METHODS: De-identified electronic hospital records were analyzed to identify patients with NAFLD/NASH using the Arcturis UK dataset between 1 January 2015 and 5 April 2024. Patients entered on first NAFLD/NASH diagnosis and were excluded if they had any record for alcoholic liver disease. Pathways to diagnosis were classified into 8 cohorts based on the patient’s entry to hospital in the diagnosing spell (emergency or routine), presence of abnormal liver laboratory values and diagnosis of metabolic conditions of interest in the year prior to diagnosis. Each cohort’s demographic and comorbidity profiles were described, along with their 1-year crude incidence rate of death. Use of 56 different laboratory tests were described in pre-specified windows between 5 years prior to and 1 year after NAFLD/NASH diagnosis.

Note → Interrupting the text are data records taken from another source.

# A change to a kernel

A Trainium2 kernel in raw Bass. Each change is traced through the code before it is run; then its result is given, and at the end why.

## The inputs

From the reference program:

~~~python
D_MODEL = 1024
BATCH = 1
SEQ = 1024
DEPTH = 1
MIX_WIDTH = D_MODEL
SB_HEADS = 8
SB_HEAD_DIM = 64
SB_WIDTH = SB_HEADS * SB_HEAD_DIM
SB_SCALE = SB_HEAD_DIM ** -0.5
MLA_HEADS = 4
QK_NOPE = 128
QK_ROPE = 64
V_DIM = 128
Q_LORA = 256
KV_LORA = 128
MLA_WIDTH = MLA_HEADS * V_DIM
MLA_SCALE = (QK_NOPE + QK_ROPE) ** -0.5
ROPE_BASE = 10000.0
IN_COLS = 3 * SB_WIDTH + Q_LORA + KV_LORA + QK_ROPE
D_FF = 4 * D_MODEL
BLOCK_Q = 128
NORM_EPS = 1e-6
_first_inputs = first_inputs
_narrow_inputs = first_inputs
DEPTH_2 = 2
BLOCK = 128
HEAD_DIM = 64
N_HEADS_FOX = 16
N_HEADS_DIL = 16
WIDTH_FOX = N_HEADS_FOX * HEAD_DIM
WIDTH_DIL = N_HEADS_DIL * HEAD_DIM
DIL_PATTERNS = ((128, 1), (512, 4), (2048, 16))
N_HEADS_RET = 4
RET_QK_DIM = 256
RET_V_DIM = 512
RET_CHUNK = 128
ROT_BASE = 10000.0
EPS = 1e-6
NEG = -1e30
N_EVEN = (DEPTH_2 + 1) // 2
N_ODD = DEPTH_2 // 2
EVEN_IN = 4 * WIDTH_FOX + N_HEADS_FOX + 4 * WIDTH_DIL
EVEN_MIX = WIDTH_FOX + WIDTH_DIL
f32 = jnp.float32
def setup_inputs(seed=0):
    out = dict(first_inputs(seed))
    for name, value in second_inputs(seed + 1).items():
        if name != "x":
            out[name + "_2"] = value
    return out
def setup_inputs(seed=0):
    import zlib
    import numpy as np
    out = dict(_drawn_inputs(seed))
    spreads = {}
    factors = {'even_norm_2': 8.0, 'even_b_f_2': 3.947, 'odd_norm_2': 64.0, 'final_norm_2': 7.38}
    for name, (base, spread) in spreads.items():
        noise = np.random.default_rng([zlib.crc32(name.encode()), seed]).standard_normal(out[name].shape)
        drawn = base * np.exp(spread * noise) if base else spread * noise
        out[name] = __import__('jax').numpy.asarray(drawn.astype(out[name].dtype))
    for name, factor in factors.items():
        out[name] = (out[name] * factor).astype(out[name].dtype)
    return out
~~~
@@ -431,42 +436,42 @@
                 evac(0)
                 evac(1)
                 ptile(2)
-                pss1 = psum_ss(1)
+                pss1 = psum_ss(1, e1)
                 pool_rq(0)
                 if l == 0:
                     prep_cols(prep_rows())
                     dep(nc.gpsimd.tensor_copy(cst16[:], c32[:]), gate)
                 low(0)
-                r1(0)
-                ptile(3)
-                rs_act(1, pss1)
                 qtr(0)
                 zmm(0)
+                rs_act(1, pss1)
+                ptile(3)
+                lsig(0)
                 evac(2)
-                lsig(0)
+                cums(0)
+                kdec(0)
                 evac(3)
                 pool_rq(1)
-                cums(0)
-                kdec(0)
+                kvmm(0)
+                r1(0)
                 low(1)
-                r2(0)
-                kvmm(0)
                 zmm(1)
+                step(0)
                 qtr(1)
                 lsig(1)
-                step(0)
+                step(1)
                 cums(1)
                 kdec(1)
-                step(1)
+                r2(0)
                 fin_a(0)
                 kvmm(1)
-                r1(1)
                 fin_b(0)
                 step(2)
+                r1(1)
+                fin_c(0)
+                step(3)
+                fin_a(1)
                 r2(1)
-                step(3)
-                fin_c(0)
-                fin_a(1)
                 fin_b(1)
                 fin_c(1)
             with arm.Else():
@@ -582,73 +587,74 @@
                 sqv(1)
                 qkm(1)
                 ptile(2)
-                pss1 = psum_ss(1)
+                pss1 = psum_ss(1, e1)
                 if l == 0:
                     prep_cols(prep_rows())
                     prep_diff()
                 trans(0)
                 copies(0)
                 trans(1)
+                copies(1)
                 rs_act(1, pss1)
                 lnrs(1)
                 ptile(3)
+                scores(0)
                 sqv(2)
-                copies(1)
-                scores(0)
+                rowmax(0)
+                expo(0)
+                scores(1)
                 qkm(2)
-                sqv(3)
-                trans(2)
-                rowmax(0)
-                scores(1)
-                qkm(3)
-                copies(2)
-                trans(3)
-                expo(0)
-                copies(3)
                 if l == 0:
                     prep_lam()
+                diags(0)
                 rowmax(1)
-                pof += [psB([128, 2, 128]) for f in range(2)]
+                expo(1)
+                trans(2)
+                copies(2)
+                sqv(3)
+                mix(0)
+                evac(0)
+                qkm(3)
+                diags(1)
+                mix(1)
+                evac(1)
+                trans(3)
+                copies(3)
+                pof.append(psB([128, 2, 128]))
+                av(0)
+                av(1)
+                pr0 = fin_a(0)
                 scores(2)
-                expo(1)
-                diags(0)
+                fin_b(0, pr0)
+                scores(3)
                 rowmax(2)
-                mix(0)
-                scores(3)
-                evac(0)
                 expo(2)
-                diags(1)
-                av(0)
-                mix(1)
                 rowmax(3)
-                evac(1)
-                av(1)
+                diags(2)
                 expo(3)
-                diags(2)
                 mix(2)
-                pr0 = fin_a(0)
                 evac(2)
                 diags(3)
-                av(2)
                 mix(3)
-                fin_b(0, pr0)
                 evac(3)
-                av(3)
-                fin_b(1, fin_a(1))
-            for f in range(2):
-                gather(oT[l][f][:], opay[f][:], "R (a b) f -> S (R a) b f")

RESULTS: Of 22,444 patients diagnosed with NAFLD/NASH, 5089 were emergency and 3505 routine entries with abnormal labs and comorbidities, 3504 emergency and 2521 routine entries with abnormal labs, 1837 emergency and 2702 routine entries with comorbidities and 1352 emergency and 1934 routine entries without abnormal labs or comorbidities. Emergency entries with abnormal labs and comorbidities had the highest 1-year incidence of death (2882 per 10,000 person years). In the month prior to diagnosis, patients entering through emergency care were more likely than routine entries to be tested for alkaline phosphatase (54% vs. 19%), alanine transaminase (88% vs. 49%), and bilirubin (88% vs. 51%), and less likely to be tested for gamma-glutamyltransferase (7% vs. 21%).

CONCLUSIONS: We have identified and characterized 8 potential pathways to NAFLD/NASH diagnosis. These pathways can help inform recruitment for clinical trials assessing novel therapies for NAFLD/NASH patients.